Politics & Policy

Worse Than Tom and Dan?

Peter, we mean.

EDITOR’S NOTE:

This article appears in the July 26, 2004, issue of National Review.

“My mother…was pretty anti-American. And so I was, in some respects, raised with anti-Americanism in my blood, or in my mother’s milk at least.”

That’s Canadian-born reporter Peter Jennings, appearing on Letterman, in September 2002. Jennings–who’s been the sole anchor on ABC’s World News Tonight since 1983–became a dual U.S. citizen just last year. As anchor, Jennings is elegant, urbane, and a touch condescending: He speaks slowly, like a teacher to his pupils, nodding seriously and often. But for all Jennings’s apparent desire to educate viewers, some media-watchers consider him the worst–the most ideologically liberal and consistently biased–of the network news anchors. And given that he attracts, on average, between 8 and 9 million viewers each night, that charge isn’t something to take lightly.

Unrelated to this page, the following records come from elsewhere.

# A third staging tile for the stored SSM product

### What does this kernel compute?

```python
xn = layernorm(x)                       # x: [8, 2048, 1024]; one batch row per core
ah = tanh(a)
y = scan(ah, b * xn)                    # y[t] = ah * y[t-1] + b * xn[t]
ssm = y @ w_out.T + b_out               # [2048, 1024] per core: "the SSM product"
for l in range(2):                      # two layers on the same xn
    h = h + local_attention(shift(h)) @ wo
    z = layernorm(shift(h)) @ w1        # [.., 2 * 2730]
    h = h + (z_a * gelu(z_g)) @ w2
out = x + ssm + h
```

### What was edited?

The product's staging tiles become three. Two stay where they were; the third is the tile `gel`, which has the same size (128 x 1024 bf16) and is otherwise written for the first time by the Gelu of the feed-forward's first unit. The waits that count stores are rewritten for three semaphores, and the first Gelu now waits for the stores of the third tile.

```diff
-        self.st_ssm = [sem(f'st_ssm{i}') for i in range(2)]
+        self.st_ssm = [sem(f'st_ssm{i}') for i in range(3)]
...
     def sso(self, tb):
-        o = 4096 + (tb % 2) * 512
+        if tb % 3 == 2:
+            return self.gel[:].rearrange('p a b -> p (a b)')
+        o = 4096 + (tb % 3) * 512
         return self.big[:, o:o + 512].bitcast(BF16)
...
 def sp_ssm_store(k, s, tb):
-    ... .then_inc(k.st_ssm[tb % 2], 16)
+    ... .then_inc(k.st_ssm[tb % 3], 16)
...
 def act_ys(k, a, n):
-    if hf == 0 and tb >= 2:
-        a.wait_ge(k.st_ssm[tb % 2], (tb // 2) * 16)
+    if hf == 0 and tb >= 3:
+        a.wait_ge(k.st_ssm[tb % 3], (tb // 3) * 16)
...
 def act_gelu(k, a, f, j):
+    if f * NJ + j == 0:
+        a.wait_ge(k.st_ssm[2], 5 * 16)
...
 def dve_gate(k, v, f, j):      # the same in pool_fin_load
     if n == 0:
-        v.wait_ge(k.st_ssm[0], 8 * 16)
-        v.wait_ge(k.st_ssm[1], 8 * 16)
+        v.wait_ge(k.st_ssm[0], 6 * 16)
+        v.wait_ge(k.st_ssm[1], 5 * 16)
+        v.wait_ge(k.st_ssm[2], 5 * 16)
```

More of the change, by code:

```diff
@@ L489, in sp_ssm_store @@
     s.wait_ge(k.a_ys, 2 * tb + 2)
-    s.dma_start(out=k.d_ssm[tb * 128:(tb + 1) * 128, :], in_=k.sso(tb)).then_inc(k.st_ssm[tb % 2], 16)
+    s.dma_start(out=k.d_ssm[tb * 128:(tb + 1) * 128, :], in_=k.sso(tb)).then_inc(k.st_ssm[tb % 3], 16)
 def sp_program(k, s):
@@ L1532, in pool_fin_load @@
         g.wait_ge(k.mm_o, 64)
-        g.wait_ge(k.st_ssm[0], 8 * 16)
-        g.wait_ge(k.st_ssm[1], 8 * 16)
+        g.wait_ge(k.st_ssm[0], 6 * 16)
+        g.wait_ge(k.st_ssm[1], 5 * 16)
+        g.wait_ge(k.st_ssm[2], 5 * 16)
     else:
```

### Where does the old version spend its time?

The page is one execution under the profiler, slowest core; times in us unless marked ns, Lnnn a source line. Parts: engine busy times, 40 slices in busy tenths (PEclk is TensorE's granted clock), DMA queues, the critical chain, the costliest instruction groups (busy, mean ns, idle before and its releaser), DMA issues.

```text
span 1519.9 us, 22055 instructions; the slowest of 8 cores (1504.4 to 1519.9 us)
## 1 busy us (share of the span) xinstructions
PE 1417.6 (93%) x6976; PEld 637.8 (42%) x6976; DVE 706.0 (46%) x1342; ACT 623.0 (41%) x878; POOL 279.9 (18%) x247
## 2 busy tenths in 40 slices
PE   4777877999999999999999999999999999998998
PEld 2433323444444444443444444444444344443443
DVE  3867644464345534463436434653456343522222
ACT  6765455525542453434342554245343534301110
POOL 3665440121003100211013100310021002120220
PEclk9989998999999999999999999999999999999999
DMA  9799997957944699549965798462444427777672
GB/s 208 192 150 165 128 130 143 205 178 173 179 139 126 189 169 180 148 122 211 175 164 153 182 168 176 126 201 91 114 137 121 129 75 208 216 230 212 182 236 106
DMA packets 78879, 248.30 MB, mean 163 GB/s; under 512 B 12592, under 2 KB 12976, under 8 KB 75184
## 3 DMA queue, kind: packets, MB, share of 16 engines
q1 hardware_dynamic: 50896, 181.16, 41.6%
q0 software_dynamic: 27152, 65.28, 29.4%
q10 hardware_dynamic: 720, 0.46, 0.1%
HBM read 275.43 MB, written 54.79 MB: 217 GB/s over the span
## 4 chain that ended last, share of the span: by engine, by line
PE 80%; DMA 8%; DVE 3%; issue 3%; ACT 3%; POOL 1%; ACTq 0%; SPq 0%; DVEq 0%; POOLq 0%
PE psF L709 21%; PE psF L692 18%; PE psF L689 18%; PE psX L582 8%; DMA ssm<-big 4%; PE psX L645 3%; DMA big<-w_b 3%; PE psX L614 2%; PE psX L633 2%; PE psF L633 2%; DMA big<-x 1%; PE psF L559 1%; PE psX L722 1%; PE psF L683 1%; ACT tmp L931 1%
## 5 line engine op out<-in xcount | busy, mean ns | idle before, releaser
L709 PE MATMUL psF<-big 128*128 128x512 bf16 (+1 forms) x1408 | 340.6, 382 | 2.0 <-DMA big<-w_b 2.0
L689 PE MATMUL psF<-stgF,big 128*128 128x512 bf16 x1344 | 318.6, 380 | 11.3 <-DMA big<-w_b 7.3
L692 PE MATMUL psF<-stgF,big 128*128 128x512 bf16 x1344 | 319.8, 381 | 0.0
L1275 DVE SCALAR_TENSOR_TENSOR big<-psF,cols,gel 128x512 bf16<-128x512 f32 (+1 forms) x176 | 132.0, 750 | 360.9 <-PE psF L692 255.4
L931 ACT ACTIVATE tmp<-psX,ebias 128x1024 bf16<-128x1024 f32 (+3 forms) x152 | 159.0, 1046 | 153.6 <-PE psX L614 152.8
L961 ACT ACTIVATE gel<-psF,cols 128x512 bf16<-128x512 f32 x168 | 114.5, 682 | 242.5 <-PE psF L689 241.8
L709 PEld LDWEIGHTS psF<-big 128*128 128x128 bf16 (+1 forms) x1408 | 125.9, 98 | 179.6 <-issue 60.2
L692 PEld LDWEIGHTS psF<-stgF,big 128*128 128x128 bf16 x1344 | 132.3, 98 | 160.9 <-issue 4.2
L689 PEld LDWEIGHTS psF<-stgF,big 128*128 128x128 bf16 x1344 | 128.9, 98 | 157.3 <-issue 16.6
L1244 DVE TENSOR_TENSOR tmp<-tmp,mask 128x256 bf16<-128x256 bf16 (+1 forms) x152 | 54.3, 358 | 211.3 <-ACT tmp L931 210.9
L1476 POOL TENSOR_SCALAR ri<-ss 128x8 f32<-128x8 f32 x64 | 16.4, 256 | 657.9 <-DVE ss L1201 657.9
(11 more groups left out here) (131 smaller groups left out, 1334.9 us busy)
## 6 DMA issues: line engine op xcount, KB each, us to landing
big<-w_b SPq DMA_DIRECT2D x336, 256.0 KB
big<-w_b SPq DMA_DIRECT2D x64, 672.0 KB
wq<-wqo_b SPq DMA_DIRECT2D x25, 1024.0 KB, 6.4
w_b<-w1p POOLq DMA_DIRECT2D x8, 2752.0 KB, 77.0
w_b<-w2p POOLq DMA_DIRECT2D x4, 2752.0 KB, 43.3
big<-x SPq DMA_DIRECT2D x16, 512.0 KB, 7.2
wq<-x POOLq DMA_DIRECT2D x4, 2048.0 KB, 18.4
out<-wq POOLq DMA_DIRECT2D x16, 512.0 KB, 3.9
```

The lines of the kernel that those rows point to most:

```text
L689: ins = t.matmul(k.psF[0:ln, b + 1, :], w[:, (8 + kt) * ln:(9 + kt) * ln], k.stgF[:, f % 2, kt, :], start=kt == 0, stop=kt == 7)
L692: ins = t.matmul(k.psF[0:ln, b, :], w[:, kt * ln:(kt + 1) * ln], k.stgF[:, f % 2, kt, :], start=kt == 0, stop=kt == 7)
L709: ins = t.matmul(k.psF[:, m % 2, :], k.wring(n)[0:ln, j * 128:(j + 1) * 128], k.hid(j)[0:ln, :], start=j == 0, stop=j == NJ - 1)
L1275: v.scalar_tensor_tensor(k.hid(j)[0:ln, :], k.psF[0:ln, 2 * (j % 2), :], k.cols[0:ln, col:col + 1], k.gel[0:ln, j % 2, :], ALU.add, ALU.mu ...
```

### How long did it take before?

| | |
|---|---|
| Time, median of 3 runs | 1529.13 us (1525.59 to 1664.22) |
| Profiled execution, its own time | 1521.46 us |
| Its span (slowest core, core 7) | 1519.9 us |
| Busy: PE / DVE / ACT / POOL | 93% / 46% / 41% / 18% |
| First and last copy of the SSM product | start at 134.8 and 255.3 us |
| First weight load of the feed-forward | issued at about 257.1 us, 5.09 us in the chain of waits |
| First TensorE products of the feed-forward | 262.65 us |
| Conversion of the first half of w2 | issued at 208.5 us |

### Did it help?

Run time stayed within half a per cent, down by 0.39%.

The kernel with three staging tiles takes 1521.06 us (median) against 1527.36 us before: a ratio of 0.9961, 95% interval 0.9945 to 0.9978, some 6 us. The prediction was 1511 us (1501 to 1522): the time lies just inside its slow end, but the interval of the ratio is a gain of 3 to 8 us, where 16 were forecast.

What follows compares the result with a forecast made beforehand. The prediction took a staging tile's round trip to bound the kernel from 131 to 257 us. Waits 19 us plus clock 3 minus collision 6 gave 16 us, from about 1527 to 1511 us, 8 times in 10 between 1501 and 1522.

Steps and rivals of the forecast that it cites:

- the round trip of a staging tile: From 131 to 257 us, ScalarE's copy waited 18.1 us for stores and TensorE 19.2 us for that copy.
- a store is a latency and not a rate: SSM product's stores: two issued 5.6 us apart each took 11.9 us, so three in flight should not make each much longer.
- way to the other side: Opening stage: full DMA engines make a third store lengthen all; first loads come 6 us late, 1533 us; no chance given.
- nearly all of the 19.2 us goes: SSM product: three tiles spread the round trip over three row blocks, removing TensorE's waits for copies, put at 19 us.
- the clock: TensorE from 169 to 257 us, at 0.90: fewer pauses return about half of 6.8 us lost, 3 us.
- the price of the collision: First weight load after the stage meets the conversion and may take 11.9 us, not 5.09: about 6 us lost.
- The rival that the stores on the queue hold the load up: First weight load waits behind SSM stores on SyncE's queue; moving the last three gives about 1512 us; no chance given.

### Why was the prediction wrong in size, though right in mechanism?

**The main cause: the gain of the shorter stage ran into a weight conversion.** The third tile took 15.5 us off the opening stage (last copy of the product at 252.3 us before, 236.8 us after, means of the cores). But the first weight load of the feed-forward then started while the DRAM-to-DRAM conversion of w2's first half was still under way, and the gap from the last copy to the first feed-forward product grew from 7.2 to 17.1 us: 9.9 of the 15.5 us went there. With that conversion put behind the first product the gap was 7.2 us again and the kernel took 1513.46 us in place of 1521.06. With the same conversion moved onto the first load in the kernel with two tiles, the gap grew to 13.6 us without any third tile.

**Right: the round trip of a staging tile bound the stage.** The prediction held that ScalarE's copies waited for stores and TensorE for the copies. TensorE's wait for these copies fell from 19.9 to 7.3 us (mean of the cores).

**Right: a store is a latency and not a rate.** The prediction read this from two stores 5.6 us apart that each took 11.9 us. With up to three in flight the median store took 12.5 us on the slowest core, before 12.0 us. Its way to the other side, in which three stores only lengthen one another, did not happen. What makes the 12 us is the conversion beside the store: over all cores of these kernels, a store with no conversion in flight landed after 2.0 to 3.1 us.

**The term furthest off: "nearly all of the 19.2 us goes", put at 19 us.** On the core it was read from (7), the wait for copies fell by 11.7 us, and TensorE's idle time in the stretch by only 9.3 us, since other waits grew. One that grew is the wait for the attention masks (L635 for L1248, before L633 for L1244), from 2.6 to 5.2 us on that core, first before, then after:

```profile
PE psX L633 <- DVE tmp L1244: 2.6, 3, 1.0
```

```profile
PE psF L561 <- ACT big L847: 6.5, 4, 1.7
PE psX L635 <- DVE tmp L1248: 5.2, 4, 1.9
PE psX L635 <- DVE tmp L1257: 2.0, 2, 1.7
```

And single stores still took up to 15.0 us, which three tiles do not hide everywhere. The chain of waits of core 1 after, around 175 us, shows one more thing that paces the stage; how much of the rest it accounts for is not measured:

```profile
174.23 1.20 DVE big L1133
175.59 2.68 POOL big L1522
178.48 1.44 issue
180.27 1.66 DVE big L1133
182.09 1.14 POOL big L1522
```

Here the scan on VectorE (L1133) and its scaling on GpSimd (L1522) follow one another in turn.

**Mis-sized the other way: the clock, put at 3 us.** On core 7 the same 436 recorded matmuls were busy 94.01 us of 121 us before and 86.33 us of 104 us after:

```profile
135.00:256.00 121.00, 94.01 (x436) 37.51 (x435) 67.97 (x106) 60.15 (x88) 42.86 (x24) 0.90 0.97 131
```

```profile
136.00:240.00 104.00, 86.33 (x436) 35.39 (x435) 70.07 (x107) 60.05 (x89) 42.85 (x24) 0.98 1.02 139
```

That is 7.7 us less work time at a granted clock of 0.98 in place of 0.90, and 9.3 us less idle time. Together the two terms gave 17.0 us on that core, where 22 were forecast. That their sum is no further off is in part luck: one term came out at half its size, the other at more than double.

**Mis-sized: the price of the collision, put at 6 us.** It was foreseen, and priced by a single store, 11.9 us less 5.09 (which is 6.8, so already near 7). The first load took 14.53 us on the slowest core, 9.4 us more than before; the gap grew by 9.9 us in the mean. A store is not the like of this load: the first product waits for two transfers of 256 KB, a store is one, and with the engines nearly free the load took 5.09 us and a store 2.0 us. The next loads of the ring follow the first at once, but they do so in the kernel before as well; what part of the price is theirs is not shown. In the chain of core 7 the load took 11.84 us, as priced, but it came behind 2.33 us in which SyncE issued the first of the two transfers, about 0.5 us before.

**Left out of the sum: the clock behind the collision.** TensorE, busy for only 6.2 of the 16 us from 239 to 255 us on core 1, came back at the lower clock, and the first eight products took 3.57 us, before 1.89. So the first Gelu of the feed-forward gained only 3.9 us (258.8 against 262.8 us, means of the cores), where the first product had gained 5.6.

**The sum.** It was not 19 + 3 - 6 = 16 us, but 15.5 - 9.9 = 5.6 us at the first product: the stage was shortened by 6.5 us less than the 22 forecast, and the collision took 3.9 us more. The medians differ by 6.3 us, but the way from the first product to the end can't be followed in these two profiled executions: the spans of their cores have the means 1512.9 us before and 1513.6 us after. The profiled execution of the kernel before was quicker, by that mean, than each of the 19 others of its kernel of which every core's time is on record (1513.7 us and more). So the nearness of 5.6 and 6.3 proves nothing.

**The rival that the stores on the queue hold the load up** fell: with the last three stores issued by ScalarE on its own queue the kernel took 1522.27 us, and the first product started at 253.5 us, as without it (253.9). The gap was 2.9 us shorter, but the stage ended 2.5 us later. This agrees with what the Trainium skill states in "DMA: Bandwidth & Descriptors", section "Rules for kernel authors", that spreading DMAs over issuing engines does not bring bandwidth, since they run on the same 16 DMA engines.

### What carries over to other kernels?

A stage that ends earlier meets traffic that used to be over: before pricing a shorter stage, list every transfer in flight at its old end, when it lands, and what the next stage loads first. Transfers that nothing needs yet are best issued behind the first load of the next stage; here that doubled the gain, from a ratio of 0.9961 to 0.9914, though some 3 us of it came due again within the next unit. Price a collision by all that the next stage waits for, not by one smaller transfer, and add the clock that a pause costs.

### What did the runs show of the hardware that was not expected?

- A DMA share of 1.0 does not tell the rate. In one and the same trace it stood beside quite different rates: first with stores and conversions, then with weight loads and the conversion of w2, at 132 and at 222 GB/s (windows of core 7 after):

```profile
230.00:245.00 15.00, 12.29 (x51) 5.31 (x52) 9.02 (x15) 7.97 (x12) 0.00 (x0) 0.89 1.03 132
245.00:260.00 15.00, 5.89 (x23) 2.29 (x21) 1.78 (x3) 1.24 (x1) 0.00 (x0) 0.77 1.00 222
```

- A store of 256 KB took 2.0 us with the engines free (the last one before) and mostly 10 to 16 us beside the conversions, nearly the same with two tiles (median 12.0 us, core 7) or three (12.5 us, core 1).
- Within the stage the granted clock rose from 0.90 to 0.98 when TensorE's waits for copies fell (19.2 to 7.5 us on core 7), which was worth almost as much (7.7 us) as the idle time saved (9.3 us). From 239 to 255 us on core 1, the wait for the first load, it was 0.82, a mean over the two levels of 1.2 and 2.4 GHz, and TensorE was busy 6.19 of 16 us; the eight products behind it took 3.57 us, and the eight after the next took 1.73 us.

Studies of Iraq-war coverage by the Center for Media and Public Affairs found that World News Tonight had “the most anti-war coverage” of the nightly newscasts on the three major networks in both 1991 and 2003. The 2003 study found that Jennings’s show aired the most criticism of the Bush administration and featured the most opposition to the war. (For example, Jennings found plenty of time for anti-war rallies, but said not a word about a pro-troops rally in New York City that drew 15,000 people.) Even before the release of the study, Jennings said: “We have been criticized…by people who think I was not enough pro-war. That is simply not the way I think of this role. This role is designed to question the behavior of government officials on behalf of the public.”